Login events can help unify identity across browser, devices and sessions. In such a sense it is there can be a single user identity for all his/her interaction with your website, regardless of the device s/he used or the fact that he was logged-in or not.
Different approach can be used to handle tying back events happening prior to the login event to the user’s identity.
Cookies matching, is one such technique where if events have been previously been sent to the server they can be tied back to the resolved identity by means of a lookup for instance if we had an anonymous visitor id set up on desktop and mobile which resolved to one logged in identity, the data related to these users could be traced back from the following matching table:
Matching data could be provided to the server on login event and all other data provided using the pseudonymous visitor_id.
Event Push, using the local storage of the browser it is possible to cache browsing event on the browser until one’s identity has been resolved.
The above picture explains how the behavior would work. If a given visitor identified with visitor id 2020, visited the website on 4 occasions. On the first and second sessions that the user would show up on the website, the data would start to get accumulated in the browser storage with no data being pushed to the server. On the third session, until the login event happens the data would continue to be accumulated within the browser but once the login event happened and the user’s identity has been resolved to userid: 123, the data is sent to the server and the event data within the browser storage. On the fourth session, since the identity has been previously resolved the event data can directly be sent to the server.

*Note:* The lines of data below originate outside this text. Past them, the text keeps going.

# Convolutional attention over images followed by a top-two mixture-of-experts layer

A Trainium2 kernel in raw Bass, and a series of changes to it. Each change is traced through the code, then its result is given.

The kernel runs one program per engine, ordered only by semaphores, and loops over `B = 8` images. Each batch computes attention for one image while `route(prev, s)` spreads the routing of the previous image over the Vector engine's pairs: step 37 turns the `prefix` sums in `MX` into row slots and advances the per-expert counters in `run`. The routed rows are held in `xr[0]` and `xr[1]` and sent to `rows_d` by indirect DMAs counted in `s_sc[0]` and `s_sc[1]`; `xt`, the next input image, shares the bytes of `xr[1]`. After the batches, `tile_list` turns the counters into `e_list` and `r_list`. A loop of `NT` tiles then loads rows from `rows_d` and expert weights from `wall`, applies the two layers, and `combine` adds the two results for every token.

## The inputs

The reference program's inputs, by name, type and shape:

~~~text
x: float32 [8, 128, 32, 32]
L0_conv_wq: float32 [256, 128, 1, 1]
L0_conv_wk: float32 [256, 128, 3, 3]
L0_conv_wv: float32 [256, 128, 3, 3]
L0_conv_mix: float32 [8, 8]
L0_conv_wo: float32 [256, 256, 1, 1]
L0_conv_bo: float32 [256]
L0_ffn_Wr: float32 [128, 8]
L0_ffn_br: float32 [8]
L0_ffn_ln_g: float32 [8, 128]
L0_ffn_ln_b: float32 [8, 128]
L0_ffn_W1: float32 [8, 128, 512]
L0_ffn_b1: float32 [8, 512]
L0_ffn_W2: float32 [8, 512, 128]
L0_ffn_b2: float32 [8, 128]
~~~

At the heart of this data collection effort is the customer profile, a repository of data at user level that contains all the relevant attributes and event history of a customer. This information can be retrieve when a user logs in to personalize his/her experience in a consistent way across devices.

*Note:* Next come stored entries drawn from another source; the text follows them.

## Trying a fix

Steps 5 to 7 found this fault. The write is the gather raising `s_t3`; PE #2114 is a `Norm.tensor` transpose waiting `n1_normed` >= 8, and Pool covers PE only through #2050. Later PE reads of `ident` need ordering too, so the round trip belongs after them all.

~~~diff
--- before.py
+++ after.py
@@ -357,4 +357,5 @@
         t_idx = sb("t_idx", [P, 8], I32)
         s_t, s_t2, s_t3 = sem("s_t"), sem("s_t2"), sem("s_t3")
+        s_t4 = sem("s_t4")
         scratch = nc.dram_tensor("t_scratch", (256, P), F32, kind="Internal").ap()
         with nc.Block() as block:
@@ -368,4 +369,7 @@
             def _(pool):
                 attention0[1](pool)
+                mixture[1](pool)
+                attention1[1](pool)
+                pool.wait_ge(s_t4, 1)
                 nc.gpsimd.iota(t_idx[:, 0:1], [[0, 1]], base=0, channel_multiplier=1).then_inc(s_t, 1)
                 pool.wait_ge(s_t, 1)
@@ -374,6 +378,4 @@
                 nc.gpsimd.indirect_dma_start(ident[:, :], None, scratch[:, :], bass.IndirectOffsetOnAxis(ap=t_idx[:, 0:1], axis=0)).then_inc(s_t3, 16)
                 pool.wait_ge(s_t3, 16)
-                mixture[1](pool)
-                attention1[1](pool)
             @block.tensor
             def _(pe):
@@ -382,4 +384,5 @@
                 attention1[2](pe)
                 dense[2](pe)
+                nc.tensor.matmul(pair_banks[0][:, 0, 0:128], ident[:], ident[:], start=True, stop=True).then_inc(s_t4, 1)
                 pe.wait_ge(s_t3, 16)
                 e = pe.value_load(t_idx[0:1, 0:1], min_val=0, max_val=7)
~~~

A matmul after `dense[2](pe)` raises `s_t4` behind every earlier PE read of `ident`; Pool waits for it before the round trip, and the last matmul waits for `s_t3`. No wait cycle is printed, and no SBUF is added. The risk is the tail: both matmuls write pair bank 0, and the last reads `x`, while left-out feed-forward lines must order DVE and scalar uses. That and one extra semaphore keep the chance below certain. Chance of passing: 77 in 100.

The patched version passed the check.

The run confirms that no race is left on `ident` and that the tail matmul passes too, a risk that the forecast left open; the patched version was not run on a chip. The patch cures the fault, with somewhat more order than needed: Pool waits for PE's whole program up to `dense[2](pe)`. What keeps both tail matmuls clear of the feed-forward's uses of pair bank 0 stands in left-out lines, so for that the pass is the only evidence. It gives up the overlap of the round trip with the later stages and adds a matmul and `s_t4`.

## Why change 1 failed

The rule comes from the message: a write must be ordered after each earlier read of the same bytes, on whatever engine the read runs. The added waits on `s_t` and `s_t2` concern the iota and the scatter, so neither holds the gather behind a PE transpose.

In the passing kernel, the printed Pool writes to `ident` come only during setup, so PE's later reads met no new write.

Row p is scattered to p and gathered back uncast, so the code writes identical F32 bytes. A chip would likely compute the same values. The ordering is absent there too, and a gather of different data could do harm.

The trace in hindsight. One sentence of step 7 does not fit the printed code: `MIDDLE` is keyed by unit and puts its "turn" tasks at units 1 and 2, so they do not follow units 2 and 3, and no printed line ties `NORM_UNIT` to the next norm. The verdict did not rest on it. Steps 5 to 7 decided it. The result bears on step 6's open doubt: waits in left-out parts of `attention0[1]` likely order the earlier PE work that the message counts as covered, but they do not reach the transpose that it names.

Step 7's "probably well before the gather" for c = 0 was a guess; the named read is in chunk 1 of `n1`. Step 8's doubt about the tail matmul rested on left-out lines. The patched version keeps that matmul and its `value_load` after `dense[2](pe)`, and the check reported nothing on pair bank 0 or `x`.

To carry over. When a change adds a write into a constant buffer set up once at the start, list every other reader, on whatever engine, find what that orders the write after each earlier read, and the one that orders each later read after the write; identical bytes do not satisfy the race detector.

The data in the customer profile, can then be used to fulfill different personalization use case. Retrieving historical data stored in the customer profile for display, retrieving different scores previously computed, or retrieving features needed to feed a recommendation model.
Amazon uses different types of personalization on their website for instance, beside the previously mentioned user-item content block , they also rely on more straightforward personalization mechanism such as such retrieving your browsing history or past purchases.
In the above example, data is extracted from a customer profile to feed a recommendation model. Historical data can be used to provide deeper and more relevant recommendation to the users.
Certain identifiers can be used to match identities across channels. Within omni-channel setup the golden record “360 Customer profile” serves as a holistic view of the customer across all interaction touch point.
Data from marketing and CRM automation software can easily be tied back at customer level using email as a matching key. Tracking identifiers can further be used in these emails to match data from the marketing automation software with website data, potentially offering session matching identifier between the two systems.
Interaction with customer service typically happen in one of three flavor: calls, emails and chat. These interaction points’ data, can integrated using any user or order level identifier. Matching can be done at the time of processing the customer’s request doing a lookup in the system for any provided identifier. When using onsite chat widgets and forum support it is further possible to tie customer contact and requests directly to a session identifier.
For point of sales, loyalty cards and programs allows to have a link from sales to a unique customers, regardless of payment method. Data points such as email address, phone number and/or name & address can be used as identifiers to merge customer data points into a unique profile. In case of card payment, card fingerprints can be used as an additional identifier for matching purposes. These identifiers can be used to merge the available basket purchase data with online data.